It remains unclear whether Grant and Woods left (as Taaffe and his supporters say) or were expelled (as we were told when I was in the IMT). I agree with Dennis Tourish in his own account of the split in his book On the Edge: Political Cults Right and Left with Tim Wohlforth, when he says that it is ultimately irrelevant. The fact is, Taaffe created such a hostile environment in the organisation – rigging votes, interfering with branches, subjecting members of the Minority (as the opposition were called) to harassment – that there is no way they could have stayed even if they had wanted to. But even if they had had the option to stay, there was no question of Ted Grant submitting to the will of the majority. After all, Grant believed he was right about everything, and if his own sect had voted against him, it was because Militant had degenerated and the purity of Trotskyist doctrine had been compromised. This alone would have been reason for him to leave the organisation in protest. Convinced that the influx of young members into the organisation had caused its political level to drop, neither Grant nor Woods were willing to accept the decision of what they regarded as an immature and politically untutored majority, manipulated from on high by Peter Taaffe. Whether they made preparations to leave whilst still in the organisation or not is unclear. The fact is, Trotskyist sects are obsessed with ideological homogeneity and purity of doctrine, and if splits are necessary to achieve this, then so be it. It is deeply ironic that whilst the doctrine of democratic centralism in Trotskyist sects demands full submission by the minority to the decisions of the majority, and no public criticism of the agreed line, there are plenty of examples of Trotskyist leaders choosing to split or walk out rather than obey their own organisation’s discipline. Militant’s split of 1991-92 is one such example. Rather than obey party discipline and suppress their differences, Ted Grant and Alan Woods chose to set up their own organisation, convinced that they were right and the majority wrong.

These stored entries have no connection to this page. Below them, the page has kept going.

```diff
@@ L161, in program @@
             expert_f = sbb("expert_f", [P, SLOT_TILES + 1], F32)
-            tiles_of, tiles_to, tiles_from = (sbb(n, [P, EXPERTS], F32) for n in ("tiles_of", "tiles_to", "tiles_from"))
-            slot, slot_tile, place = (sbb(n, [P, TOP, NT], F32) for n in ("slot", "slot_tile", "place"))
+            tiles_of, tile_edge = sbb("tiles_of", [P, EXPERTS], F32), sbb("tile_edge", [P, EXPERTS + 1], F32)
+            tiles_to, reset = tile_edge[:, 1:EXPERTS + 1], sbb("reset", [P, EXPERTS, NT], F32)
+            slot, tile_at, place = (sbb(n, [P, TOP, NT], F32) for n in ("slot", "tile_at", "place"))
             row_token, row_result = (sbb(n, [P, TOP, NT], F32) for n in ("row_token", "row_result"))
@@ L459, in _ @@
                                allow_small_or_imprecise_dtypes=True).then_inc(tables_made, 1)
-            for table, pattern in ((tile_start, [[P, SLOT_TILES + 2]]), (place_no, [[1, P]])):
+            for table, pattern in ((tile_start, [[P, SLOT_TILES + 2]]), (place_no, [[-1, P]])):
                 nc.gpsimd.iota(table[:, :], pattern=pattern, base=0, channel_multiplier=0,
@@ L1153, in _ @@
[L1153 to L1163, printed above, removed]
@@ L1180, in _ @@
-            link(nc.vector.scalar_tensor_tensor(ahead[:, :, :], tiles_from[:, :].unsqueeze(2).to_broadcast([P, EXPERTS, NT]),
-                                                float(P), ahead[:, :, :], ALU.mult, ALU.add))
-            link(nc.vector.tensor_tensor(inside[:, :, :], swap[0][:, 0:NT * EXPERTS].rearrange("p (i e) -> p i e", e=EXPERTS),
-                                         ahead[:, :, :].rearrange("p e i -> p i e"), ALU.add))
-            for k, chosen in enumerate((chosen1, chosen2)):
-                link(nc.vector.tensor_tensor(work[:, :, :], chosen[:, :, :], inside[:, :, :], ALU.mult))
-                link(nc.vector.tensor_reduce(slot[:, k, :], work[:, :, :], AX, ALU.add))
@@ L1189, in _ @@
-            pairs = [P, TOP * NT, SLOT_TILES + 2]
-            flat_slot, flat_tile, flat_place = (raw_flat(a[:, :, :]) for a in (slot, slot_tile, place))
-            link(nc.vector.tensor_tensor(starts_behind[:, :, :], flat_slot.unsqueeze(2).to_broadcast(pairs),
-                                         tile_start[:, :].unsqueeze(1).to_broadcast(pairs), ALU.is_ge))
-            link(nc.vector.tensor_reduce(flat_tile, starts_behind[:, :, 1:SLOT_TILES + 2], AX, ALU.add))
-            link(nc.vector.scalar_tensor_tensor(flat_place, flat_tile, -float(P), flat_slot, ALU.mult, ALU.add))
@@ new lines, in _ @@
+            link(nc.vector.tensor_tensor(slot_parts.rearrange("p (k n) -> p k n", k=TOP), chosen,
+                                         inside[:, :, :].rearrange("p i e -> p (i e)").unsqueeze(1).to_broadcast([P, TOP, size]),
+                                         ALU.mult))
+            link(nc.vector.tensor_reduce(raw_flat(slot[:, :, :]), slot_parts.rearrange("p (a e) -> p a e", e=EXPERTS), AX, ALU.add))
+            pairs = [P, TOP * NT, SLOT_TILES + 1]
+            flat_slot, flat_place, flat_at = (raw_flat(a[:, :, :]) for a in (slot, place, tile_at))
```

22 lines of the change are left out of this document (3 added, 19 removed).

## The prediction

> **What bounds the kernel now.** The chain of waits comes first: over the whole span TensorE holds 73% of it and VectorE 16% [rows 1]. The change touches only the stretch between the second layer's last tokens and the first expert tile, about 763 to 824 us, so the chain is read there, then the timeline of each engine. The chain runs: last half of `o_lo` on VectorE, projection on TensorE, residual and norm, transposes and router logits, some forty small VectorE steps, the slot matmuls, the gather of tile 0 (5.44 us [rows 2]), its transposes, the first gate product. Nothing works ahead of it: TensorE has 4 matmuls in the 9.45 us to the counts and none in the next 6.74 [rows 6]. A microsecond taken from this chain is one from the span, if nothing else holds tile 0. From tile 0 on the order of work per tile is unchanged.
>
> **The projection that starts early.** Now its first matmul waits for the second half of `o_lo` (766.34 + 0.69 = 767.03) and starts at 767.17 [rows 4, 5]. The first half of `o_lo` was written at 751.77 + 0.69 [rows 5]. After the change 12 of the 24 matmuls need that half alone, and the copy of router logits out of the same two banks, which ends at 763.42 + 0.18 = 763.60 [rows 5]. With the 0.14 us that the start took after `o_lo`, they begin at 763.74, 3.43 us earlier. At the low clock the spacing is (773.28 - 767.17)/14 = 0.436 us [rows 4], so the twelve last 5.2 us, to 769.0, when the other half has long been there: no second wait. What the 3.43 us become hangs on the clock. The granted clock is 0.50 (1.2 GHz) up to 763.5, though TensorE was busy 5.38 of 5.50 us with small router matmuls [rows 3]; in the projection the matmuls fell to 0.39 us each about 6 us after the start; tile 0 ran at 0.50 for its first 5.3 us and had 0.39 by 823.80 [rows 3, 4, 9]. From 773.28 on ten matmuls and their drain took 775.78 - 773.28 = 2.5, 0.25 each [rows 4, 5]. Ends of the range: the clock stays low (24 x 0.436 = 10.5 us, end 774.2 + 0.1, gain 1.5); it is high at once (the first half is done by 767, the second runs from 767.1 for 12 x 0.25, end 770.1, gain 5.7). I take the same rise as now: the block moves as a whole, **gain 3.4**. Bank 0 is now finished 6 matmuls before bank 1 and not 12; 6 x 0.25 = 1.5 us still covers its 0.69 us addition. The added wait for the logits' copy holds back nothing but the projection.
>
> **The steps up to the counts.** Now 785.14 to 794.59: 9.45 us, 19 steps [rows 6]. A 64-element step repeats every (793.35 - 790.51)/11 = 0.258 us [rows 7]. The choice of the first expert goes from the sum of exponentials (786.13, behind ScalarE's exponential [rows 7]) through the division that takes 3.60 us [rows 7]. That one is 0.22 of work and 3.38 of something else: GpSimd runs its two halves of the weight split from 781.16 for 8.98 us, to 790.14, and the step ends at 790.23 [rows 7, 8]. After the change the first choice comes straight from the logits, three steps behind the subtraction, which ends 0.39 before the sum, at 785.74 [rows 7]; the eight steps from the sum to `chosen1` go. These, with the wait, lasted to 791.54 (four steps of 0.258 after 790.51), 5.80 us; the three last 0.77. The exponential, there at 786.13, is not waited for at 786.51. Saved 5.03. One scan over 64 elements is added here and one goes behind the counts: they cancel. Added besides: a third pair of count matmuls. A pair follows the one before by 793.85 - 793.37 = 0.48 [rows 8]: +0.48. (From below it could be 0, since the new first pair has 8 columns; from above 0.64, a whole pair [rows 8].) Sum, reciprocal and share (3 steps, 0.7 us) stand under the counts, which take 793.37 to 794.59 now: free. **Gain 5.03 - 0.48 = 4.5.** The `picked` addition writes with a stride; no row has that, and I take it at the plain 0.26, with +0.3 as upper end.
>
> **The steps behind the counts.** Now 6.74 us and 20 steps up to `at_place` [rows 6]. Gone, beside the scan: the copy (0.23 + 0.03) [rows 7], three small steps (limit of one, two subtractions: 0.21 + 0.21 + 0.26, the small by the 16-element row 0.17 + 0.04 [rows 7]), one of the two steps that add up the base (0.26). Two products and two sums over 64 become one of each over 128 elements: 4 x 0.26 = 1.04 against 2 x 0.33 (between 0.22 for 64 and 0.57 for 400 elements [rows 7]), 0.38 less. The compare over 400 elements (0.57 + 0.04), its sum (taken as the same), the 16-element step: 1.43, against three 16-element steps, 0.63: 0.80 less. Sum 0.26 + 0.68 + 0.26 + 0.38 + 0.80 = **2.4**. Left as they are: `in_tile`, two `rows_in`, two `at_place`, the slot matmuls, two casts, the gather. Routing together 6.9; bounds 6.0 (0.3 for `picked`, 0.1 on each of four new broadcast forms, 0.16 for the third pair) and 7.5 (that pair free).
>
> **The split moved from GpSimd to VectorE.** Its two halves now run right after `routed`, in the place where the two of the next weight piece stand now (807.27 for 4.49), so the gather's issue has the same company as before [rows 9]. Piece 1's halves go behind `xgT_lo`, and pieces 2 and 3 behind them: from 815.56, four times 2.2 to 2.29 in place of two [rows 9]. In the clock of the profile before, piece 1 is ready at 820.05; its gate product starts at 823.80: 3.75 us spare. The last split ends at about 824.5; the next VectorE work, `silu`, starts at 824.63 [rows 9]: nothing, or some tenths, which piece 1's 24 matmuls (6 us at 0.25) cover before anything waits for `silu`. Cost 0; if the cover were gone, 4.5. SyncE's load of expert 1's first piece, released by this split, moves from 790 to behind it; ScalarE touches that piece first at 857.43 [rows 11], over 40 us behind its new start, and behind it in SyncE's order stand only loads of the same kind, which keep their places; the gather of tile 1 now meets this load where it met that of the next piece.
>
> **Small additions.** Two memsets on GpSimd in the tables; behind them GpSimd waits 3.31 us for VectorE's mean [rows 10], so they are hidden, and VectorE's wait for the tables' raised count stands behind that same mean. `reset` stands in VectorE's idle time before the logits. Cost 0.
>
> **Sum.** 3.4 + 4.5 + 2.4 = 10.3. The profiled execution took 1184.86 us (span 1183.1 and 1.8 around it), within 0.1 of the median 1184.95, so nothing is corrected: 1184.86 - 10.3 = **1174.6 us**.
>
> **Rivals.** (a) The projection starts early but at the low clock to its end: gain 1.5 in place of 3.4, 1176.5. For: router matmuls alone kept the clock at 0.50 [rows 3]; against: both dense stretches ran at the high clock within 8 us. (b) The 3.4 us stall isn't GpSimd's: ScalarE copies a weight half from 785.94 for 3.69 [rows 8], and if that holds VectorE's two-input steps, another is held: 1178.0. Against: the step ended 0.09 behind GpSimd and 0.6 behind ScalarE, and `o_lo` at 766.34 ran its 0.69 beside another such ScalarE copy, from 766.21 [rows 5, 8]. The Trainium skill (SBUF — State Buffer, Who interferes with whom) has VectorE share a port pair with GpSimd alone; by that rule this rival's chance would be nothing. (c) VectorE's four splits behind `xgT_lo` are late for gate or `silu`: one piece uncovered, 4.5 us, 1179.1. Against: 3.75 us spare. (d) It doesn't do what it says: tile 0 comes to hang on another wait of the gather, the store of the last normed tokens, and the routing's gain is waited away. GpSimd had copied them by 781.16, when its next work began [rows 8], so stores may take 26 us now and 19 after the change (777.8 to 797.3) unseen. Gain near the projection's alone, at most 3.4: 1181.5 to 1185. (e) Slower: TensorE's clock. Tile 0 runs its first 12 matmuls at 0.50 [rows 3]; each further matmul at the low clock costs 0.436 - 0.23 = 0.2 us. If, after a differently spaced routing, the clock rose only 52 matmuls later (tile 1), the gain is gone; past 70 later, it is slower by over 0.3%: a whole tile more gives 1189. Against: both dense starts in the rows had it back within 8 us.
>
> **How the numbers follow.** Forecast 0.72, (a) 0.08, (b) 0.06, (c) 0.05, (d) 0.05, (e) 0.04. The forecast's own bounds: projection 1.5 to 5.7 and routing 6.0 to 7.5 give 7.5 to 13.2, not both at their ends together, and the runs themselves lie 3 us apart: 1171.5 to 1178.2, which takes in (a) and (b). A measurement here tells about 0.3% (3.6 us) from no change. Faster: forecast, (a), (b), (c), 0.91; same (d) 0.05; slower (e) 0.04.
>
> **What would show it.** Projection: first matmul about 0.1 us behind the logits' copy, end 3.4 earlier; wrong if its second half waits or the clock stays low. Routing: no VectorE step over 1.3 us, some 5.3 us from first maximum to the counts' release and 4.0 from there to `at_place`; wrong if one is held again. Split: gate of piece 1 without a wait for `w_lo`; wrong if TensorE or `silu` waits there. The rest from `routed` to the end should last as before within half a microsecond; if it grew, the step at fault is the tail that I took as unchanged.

Entrism is central to the political strategy laid out by Ted Grant in the 1950s, when he was a rising figure in the Trotskyist movement. In short, Grant’s belief was that it was important for the scattered forces of Trotskyism to carry out ‘patient work’ in the ‘mass organisations’, instead of trying to build a revolutionary party outside the established left-wing political parties. The idea was that when the working-class radicalised, they would flood the established party of social democracy in Britain, the Labour Party, and find Trotskyists planted within its ranks, ready to win over these militant proletarians for Marxism and revolutionary socialism. Then the Trotskyists would be in a position to either take over the Labour Party outright, or split and create a new, pure party of genuine socialism. Grant explained the strategy in his boring document, Problems of Entrism, written in 1959. Following Trotsky, Grant argued that ‘events’ would transform consciousness and bring about the revolution of which he and other Marxists dreamed. Decade after decade, Grant and his followers predicted fresh crises for the ruling class, the radicalisation of the masses and the seizure of power by the vanguard. It didn’t happen. Contrary to Grant’s moronic catastrophism, the post-war boom was followed not by a glorious revolution, but Thatcherite counter-revolution and the crushing of the working-class. Nor did Grant anticipate the collapse of the USSR and the restoration of capitalism – in Militant, it was claimed that the restoration of capitalism had been ‘ruled out’. (So much for what we were told in the organisation about Marxism being the triumph of foresight over astonishment.) Taaffe explains Grant’s cluelessness on this issue in his own account of Militant’s history:

Woods and Grant clung to their outmoded position until the late 1990s. In Ted Grant’s book, Russia: from Revolution to Counter-Revolution, Alan Woods, in his introduction, writes: “It is worth recalling that twenty-five years ago Ted Grant had correctly analysed the reasons for the crisis of Stalinism, and predicted its collapse. Moreover, he was the only one to do so.”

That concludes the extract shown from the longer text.